Nota 4,0 Mais uma vez uma garota latina aspirante a estrela se decepciona com a vida nos EUA 

Um dos temas mais corriqueiros nas produções com pegada latina é a transformação de vida, o sonho que muitas pessoas alimentam de que a vida é bem diferente em solo americano, mesmo com diversos exemplos que provam que nem sempre tal realização se concretiza. Se o tema já é um tanto clichê imagine então quando ele é usado para contar a história de uma jovem a la Cinderela. Pois é investindo na previsibilidade e na variação do sonho da gata borralheira em virar princesa que se sustenta a trama de A Cor do Perdão, dirigido por Alfredo de Villa. O título é uma alusão a cor amarela, o significado do nome da protagonista, Amaryllis (Roselyn Sánchez), uma jovem que vive em Porto Rico e trabalha em uma pizzaria, mas seu real desejo é poder viver da arte da dança tal qual seu pai. Franco (Jaime Tirelli) foi um bailarino de sucesso, mas devido a um acidente acabou tendo a carreira interrompida e obrigado a viver preso a uma cadeira de rodas. A situação precária da família acaba o levando a se suicidar. Além do baque de perder repentinamente o pai, Amaryllis ainda se decepciona com as condutas da mãe e do namorado posteriormente e assim decide ir embora de casa e mudar de vida. Com a ajuda financeira de uma vizinha a garota consegue partir rumo à Nova York a fim de entrar em uma companhia de dança, mas ela se decepciona com o que encontra. Seu primo que poderia abrigá-la sumiu no mundo, mas ainda assim ela é recebida pelo vizinho do rapaz, Miles Emary (Bill Duke), um senhor de idade um tanto ranzinza, mas que levou uma vida sofrida. Quanto ao emprego, ela procura qualquer trabalho que possa sustentá-la durante o tempo que se dedicaria ao curso, mas o único lugar que lhe oferece uma oportunidade é uma casa noturna onde ela poderá exercer seus talentos para dança, mas terá que se sujeitar a nudez. A protagonista acaba tendo o destino de muitas jovens que sonham com uma vida melhor na terra do tio Sam, mas é previsível que coisas boas irão acontecer em seu caminho. O problema é que elas acontecem simultaneamente e só uma poderá prevalecer.

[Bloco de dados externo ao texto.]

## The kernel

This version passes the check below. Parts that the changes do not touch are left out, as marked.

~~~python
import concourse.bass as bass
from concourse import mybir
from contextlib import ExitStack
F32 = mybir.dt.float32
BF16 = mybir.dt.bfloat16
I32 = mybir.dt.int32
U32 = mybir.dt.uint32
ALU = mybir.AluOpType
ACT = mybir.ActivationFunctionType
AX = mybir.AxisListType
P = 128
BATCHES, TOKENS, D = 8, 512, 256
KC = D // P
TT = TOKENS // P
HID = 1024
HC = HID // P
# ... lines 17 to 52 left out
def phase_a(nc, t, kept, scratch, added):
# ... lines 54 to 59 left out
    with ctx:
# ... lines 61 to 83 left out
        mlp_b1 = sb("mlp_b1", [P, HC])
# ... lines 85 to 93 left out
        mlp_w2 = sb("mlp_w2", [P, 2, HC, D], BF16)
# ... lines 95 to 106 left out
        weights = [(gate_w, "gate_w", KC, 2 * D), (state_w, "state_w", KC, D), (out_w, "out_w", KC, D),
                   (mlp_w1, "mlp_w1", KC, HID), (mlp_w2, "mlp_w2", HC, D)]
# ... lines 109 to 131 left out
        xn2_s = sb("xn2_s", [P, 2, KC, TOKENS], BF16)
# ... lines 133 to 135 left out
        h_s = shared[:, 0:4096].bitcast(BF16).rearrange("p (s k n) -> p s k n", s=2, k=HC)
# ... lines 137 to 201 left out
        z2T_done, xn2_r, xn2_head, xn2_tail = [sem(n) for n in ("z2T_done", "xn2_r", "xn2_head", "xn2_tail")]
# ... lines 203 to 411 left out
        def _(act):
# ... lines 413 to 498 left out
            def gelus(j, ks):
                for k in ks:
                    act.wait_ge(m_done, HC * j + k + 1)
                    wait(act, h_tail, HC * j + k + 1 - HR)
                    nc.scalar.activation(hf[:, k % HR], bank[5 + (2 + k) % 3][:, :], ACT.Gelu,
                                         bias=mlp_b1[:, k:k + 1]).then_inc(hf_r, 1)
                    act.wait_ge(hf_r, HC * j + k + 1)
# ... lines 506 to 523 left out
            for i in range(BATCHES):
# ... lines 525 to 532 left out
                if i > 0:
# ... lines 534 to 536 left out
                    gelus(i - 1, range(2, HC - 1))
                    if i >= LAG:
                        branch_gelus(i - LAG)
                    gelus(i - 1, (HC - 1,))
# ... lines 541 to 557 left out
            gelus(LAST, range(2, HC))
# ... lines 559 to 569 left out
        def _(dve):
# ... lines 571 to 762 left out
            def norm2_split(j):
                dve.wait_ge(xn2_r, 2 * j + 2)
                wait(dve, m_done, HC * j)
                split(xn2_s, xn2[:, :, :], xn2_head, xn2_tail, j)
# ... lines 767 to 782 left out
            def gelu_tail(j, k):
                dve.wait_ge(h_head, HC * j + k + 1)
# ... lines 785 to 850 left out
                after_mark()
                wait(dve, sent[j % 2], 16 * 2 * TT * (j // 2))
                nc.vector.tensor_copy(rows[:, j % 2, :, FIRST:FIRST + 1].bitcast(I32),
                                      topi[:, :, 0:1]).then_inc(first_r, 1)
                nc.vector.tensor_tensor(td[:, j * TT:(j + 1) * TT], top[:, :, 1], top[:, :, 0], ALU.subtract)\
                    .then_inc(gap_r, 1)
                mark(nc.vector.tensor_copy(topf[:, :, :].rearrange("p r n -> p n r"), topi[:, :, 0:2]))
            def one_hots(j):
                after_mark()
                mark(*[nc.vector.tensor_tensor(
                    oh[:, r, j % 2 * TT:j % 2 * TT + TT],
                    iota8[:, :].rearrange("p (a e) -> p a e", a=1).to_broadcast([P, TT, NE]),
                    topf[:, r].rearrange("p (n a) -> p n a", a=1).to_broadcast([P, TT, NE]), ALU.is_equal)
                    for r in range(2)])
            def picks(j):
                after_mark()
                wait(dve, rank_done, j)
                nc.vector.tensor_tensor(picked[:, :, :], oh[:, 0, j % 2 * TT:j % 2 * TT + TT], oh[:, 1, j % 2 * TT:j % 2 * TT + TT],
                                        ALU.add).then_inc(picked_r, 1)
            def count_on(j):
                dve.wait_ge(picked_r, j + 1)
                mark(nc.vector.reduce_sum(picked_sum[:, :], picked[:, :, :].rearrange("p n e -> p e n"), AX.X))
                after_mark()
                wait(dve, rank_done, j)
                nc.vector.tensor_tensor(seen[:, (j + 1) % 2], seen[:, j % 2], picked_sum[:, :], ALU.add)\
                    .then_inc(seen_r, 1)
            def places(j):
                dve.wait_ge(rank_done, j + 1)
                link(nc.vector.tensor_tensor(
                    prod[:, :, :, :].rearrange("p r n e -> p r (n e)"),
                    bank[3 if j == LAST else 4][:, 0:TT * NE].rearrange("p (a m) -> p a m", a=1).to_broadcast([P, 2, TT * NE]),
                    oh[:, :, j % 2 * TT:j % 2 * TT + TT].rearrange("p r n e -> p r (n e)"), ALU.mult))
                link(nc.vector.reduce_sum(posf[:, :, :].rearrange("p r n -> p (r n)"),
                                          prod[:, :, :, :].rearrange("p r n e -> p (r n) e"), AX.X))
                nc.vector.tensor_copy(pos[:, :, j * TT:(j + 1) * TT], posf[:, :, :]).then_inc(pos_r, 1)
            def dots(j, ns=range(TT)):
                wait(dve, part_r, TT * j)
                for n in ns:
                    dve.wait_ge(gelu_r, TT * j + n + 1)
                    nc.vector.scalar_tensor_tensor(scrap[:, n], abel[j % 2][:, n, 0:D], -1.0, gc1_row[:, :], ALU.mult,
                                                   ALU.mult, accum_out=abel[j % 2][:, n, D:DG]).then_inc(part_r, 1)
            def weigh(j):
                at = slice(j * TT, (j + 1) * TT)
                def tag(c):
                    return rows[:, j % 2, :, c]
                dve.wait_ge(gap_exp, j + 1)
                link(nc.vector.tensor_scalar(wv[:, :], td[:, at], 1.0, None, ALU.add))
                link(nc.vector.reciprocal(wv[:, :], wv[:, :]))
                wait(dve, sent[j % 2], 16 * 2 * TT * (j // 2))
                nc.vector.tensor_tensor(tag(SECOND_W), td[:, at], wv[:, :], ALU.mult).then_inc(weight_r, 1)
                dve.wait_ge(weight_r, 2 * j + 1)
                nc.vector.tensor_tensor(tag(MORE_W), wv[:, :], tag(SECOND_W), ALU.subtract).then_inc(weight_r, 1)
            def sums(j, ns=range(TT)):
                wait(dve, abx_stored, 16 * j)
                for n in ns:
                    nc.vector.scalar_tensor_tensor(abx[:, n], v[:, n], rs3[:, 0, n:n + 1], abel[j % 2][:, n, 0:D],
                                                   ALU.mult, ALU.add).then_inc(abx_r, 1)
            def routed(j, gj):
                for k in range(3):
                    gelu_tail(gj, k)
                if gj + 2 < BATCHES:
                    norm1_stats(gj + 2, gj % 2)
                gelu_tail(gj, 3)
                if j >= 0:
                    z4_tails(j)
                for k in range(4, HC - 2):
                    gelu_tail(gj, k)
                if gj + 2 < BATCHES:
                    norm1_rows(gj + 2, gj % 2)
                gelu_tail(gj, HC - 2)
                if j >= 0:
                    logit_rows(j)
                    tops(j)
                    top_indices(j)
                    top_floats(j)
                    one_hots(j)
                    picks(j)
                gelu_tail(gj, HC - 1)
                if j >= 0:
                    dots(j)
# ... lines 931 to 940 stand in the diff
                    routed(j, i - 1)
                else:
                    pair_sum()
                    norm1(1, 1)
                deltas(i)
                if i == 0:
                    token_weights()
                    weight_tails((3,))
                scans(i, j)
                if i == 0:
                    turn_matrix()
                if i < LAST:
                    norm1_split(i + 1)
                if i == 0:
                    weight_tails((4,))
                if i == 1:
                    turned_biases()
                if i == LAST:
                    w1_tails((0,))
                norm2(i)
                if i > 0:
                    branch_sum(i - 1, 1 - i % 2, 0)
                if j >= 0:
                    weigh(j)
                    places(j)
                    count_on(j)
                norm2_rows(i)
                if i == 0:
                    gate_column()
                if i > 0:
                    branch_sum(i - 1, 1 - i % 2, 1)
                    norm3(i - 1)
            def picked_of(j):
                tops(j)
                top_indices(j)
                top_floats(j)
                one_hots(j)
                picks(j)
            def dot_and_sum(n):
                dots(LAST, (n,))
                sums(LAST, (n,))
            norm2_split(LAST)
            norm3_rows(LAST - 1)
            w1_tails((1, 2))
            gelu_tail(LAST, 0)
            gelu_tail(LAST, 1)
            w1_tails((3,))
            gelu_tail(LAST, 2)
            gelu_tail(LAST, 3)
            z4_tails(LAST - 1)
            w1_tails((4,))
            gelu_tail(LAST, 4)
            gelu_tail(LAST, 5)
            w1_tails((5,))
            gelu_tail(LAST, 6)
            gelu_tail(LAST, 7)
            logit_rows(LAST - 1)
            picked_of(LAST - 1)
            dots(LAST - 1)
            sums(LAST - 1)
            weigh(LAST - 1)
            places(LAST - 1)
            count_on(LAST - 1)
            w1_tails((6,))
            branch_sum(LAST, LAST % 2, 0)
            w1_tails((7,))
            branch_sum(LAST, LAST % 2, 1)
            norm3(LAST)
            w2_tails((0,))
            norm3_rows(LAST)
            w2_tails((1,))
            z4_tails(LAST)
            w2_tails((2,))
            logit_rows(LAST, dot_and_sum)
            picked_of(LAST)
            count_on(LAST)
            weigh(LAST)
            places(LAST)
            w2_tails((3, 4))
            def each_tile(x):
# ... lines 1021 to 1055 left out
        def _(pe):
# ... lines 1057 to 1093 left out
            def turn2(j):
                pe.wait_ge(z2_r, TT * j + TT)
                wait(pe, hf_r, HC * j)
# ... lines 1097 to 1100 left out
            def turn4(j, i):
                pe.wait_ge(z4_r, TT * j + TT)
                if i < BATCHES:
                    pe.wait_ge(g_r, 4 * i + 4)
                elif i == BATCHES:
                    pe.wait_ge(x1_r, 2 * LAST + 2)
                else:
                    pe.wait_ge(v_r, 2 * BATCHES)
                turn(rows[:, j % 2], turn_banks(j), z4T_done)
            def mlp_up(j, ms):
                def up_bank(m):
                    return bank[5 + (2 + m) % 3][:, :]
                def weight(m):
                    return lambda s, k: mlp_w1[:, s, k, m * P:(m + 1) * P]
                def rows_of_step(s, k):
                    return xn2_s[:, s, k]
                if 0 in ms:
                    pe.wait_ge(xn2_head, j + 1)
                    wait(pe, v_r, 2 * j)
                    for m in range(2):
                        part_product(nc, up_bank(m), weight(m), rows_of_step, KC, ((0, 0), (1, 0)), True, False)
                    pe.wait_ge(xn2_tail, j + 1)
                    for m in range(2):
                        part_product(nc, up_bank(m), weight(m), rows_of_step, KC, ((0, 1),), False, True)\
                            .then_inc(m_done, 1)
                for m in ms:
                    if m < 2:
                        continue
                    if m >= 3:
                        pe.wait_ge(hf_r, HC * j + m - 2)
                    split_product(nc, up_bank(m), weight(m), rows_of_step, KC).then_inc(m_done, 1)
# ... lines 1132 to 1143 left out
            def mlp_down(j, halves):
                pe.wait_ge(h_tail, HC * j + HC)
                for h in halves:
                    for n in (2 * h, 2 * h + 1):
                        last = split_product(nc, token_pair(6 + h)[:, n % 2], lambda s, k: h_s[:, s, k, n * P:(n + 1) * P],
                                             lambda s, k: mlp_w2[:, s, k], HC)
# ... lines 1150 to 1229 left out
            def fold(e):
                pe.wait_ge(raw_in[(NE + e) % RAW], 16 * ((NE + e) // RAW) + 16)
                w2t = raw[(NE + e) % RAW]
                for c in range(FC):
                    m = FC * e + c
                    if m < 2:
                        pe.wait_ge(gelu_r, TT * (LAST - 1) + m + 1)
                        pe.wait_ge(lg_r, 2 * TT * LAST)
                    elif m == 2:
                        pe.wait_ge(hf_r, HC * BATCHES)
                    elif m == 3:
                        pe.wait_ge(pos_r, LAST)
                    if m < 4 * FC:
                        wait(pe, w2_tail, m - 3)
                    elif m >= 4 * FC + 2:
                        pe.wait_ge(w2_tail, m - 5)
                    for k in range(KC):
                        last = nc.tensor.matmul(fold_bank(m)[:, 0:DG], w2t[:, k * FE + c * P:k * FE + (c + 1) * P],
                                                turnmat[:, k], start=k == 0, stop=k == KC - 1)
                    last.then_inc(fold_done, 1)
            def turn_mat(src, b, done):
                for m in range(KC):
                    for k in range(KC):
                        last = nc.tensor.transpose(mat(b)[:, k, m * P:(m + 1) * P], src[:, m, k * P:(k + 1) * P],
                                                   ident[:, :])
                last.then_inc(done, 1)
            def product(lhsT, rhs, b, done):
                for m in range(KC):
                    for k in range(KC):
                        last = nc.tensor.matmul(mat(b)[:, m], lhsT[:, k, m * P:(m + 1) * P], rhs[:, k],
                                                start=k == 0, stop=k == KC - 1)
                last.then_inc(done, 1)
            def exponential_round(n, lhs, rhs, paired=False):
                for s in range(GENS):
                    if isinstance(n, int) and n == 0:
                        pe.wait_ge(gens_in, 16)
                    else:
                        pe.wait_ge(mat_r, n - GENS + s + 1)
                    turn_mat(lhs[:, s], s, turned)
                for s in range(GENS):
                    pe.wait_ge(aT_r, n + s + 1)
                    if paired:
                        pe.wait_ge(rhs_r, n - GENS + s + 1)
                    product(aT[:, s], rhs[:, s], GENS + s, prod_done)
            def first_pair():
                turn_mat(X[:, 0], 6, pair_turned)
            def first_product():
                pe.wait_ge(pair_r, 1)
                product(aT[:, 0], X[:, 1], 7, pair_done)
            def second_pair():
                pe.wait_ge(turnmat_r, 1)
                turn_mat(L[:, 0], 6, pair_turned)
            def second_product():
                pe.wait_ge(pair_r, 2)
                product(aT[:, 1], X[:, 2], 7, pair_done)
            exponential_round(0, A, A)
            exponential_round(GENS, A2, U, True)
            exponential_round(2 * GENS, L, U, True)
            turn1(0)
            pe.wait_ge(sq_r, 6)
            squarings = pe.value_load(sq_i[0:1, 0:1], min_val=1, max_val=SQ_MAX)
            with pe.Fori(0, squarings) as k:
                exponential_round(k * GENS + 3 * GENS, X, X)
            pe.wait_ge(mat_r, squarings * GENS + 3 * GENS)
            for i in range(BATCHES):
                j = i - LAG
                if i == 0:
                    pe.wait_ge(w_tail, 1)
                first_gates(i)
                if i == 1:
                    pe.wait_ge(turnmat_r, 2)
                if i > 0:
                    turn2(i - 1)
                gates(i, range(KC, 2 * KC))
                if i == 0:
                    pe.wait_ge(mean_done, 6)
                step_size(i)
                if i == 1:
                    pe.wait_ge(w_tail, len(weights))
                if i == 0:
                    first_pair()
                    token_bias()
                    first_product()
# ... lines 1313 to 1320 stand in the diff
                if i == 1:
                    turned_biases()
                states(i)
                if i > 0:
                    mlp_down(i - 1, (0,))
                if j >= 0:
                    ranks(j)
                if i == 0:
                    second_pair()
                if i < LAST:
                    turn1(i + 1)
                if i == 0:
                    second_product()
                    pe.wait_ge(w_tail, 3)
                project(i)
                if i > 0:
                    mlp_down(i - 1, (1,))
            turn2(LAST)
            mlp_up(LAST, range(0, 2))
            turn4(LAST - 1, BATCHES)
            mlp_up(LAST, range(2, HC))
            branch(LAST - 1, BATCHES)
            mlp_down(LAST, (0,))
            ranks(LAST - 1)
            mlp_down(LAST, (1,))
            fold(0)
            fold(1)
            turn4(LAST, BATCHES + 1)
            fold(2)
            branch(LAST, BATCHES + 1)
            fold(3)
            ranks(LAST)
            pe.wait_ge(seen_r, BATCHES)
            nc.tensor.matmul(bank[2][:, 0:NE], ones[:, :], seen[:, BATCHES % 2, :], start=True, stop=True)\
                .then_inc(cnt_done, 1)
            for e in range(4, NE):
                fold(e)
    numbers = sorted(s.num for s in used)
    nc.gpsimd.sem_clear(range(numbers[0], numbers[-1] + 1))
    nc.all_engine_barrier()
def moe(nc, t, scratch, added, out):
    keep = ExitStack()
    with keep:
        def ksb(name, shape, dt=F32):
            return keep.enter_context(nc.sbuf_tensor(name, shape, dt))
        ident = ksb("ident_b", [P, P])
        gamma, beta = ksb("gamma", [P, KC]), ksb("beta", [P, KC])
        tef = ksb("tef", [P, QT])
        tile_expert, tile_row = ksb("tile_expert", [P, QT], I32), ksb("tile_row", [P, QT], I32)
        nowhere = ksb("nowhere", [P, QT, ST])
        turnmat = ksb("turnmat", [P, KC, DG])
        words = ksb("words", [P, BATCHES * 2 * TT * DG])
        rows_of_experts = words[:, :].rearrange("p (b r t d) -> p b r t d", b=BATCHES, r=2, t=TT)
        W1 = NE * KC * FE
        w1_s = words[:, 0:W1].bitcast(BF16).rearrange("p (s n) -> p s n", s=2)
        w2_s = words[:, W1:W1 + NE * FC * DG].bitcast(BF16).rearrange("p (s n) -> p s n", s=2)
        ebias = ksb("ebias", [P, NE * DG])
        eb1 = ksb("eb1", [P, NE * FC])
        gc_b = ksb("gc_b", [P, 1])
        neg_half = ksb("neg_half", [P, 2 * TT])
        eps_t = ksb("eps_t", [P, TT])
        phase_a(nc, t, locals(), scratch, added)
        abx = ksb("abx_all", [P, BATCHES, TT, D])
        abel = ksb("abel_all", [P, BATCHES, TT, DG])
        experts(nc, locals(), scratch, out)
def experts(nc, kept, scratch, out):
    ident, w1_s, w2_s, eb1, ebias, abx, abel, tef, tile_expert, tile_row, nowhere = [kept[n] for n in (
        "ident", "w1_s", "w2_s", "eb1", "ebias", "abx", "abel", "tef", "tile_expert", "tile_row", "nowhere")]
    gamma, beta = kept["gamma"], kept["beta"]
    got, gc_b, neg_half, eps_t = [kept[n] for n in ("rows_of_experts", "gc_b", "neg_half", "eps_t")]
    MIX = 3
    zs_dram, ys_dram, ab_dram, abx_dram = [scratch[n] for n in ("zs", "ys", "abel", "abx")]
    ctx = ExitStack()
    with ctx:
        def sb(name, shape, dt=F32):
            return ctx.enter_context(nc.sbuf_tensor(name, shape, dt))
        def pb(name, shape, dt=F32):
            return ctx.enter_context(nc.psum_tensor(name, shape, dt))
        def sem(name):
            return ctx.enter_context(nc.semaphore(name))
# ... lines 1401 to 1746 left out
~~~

sábado, 12 de maio de 2012

A PROMESSA (2004)

Nota 3,0 Suspense espanhol é um apanhado de clichês que não causam reações no espectador

Já estamos tão acostumados aos clichês e trucagens das fitas de horror e suspense americanas que quando surgem produções destes gêneros oriundas de outros países sentimos como se isso fosse um sopro de esperança, de que ainda é possível levar bons sustos vendo um filme. Nesses termos a Espanha leva uma ligeira vantagem devido aos diversos produtos de sucesso que lançou ultimamente nessa linha como O Orfanato e Rec, mas o que pinta também de abacaxi por lá não é brincadeira. A Promessa é um exemplo desses engodos, a começar pelo título que não deixa bem claro qual a proposta do longa. Uma pessoa que se arrisca para cumprir algo? Um plano de vingança? Teria algo a ver com religiosidade? A obra assinada pelo diretor Héctor Carré na realidade busca misturar todas essas indagações em uma mesma história, mas não alcança seu objetivo satisfatoriamente. O roteiro do próprio cineasta em parceria com José Antonio Félez gira em torno de Gregoria (Carmem Maura), uma mulher de meia-idade devota à religião, mas infeliz por não ter tido filhos e atualmente se sentir humilhada pelo marido Roberto (Juan Margallo) que não esconde que considera a esposa um fardo que carrega. Num ato de loucura, ela acaba cometendo um crime e precisa fugir rapidamente, escolhendo como destino a cidade de Galícia no norte da Espanha, local famoso por abrigar um santuário. Logo que chega ao seu destino, Gregoria salva um garoto, Daniel (Santiago Barón), e imediatamente ambos se afeiçoam um pelo outro o que leva Dorita (Ana Fernández), a mãe dele, a não pensar duas vezes e contratar a simpática e prestativa senhora como babá. A partir de agora Gregoria assume uma nova identidade. Diz se chamar Celia e que quer recomeçar sua vida após perder o marido que amava tanto. Leandro (Evaristo Calvo), seu novo patrão, não parece convencido da idoneidade da funcionária, mas mesmo assim a emprega para fazer a vontade do filho. Daniel é um menino muito quieto e amargurado por não gostar do clima de brigas constante em sua casa, mas junto com Celia ele parece mais comunicativo e até capaz de adivinhar os sentimentos de sua babá. Tudo vai bem no início, mas é previsível que a chegada dessa mulher mudará drasticamente a rotina desta família.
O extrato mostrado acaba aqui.